Öko? Nur theoretisch toll
Für Kleinunternehmer, die bei der letzten Reform dank Registrierkassapflicht schwer vergrault wurden, gibt es Erleichterungen, ohne dass sie wieder neue Belastungen fürchten müssen. Ausständig ist eine echte Entbürokratisierung. (Haben Sie schon einmal versucht, eine E-Rechnung an den Bund zu stellen? Oder noch schlimmer: ein Geschäft übernommen und dafür eine neue Betriebsanlagengenehmigung gebraucht?)

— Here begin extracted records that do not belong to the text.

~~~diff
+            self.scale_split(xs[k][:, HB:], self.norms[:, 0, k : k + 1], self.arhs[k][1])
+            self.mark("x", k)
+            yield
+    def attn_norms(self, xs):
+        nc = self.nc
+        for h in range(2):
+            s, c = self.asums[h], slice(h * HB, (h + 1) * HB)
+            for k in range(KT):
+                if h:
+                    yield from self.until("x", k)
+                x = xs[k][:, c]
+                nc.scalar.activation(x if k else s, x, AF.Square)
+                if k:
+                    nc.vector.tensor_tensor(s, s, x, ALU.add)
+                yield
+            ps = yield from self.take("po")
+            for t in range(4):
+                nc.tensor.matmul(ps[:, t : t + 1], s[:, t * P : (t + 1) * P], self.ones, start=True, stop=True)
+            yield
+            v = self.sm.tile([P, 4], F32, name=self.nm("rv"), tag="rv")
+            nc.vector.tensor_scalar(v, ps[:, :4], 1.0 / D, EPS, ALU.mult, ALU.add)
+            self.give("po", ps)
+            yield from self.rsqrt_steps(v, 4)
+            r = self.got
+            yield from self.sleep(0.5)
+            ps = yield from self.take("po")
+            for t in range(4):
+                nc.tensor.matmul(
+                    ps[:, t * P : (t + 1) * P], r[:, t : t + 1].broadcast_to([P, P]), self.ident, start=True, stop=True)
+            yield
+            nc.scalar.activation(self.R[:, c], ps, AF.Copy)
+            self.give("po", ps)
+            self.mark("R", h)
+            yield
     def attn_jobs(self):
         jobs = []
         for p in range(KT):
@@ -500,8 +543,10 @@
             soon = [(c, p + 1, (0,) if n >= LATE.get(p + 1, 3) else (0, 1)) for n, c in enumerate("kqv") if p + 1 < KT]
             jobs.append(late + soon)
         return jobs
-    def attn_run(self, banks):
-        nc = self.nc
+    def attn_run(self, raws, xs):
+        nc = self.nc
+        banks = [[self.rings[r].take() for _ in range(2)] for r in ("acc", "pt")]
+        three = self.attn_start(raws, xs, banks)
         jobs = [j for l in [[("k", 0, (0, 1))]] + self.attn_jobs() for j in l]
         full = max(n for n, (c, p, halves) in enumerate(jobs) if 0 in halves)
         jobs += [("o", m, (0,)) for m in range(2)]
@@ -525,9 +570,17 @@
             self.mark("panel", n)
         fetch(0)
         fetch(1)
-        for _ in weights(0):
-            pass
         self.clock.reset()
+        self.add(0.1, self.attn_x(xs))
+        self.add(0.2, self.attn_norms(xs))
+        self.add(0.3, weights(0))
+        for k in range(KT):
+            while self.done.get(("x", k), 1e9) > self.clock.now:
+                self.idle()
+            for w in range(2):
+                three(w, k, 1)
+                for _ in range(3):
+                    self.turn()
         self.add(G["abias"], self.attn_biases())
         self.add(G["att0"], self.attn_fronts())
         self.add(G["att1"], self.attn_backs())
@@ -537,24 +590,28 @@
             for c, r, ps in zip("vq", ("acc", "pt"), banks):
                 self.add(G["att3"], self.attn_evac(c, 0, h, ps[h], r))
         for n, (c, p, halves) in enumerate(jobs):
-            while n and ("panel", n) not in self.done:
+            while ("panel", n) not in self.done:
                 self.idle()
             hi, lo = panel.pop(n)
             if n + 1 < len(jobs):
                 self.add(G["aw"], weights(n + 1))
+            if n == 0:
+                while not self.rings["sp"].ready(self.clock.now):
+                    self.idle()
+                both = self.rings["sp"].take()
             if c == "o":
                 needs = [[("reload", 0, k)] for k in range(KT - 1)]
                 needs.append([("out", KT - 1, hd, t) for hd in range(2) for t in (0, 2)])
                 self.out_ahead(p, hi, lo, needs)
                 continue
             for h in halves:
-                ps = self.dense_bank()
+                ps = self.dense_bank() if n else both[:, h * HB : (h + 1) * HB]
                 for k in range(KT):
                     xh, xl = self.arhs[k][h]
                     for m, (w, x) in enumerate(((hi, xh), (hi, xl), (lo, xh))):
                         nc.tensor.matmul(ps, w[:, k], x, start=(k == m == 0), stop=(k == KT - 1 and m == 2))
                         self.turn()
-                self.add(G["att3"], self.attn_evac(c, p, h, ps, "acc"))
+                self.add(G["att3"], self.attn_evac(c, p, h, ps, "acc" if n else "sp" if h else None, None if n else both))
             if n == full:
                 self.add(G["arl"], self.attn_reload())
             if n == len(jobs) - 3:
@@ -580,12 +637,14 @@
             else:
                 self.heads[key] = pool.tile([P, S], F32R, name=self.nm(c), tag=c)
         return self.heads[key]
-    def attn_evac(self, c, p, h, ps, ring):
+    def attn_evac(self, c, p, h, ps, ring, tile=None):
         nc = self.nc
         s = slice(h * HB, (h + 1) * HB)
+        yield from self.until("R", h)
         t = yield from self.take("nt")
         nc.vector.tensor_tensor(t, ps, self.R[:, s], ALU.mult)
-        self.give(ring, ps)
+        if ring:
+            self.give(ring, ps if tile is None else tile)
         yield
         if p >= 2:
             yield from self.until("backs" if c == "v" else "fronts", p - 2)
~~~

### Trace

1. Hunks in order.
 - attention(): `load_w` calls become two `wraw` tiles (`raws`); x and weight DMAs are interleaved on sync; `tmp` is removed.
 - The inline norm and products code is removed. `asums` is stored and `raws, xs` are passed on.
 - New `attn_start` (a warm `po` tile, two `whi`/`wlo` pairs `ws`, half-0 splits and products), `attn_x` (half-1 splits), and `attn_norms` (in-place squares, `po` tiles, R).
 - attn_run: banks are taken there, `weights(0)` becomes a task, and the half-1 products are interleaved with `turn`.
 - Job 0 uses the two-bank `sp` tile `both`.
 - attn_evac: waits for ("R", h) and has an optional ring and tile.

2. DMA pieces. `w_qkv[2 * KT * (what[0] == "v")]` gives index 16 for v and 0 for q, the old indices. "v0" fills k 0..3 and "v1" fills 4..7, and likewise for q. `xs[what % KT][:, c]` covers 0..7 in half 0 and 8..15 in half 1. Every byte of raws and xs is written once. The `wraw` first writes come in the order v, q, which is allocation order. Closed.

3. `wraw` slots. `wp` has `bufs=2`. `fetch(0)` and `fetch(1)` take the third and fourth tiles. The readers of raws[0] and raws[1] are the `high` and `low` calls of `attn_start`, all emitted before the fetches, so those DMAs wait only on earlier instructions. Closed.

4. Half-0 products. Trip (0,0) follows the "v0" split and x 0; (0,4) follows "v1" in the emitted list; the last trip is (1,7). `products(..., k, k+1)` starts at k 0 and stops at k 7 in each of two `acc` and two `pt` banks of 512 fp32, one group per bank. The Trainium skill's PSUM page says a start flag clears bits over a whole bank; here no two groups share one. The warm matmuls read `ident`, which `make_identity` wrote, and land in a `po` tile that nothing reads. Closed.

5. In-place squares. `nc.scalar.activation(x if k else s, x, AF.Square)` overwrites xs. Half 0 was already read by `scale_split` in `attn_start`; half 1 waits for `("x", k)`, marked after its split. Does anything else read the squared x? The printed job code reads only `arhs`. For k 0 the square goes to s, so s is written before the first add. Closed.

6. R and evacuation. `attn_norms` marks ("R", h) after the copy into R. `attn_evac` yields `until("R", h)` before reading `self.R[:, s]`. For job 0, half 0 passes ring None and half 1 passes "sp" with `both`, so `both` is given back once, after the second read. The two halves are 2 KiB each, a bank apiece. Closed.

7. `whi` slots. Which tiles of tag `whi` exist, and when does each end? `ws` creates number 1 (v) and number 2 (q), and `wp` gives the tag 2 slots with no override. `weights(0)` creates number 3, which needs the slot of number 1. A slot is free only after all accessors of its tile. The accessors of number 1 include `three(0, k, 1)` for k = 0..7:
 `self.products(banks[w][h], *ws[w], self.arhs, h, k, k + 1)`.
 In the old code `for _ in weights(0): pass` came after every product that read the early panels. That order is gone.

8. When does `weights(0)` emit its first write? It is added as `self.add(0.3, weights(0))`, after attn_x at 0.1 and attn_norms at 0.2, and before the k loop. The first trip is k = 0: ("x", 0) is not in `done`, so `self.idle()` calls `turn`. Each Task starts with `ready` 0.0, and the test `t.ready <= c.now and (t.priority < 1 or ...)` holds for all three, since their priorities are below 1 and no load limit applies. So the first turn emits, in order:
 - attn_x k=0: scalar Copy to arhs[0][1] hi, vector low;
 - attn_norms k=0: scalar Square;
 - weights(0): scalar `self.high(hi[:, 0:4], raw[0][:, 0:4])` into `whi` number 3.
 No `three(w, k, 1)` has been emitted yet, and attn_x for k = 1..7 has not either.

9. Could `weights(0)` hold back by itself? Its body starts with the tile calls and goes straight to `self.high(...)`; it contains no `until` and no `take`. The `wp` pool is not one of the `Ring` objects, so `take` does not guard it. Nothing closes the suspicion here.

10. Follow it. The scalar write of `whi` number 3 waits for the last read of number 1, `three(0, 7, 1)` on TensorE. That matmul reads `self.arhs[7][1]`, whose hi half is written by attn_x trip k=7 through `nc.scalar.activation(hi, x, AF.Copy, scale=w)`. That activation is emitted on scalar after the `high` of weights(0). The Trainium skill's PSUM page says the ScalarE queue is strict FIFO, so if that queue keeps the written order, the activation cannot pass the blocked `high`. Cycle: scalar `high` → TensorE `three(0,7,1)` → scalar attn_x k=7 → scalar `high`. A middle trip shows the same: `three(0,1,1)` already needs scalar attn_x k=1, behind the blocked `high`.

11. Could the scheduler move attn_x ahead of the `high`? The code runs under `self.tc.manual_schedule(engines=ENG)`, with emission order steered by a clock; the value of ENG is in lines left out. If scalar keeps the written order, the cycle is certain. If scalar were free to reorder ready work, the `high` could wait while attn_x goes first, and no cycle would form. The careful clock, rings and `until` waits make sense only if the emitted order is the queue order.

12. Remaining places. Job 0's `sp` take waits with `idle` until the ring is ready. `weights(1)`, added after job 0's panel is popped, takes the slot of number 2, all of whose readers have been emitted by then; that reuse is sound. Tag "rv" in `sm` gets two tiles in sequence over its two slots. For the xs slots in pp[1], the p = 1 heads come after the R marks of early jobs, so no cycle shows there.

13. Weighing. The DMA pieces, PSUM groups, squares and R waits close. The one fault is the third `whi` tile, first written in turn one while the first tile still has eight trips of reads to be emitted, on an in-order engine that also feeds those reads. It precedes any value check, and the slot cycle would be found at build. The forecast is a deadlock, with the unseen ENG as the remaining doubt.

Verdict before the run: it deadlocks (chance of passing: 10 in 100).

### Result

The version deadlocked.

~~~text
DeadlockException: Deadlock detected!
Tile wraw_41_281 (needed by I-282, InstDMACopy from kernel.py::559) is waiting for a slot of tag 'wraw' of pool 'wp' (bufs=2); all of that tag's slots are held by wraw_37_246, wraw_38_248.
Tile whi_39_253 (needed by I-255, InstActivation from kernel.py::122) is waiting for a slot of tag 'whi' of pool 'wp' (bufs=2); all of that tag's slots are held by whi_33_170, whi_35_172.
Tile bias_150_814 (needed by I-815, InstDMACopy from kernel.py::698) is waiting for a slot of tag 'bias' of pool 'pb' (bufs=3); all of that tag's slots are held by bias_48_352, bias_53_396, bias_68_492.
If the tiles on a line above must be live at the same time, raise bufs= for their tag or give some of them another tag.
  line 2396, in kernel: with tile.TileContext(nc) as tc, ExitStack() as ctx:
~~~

Eine Erhöhung der Mineralölsteuer wurde nicht gewagt, weil das Mantra gilt: keine neuen Massensteuern. Die Benzinsteuer-Erhöhung war einer der Gründe für den französischen Gelbwesten-Aufstand. Merke: Ökologisierung kommt nur in der Theorie gut an. Man hätte eine Erhöhung argumentieren können: Weil diese Steuer in Österreich vergleichsweise niedrig ist, haben wir hohen Tanktourismus, damit eine (theoretisch) höhere Emissionsquote . Damit verfehlt man die Klimaziele.
Fazit: Diese Koalition spult ihr Programm unbeirrt bis zur nächsten Nationalratswahl ab, wo die Steuerquote das angepeilte Ziel von 40 Prozent erreichen soll. Jeder einzelne Zwischenschritt bis dahin wird groß zelebriert. Natürlich steht diese Regierung wegen der blauen Regierungsbeteiligung unter stärkerer Beobachtung. Aber sie hat gleich doppelt Glück: Hochkonjunktur plus schwache Opposition machen das Regieren einfacher.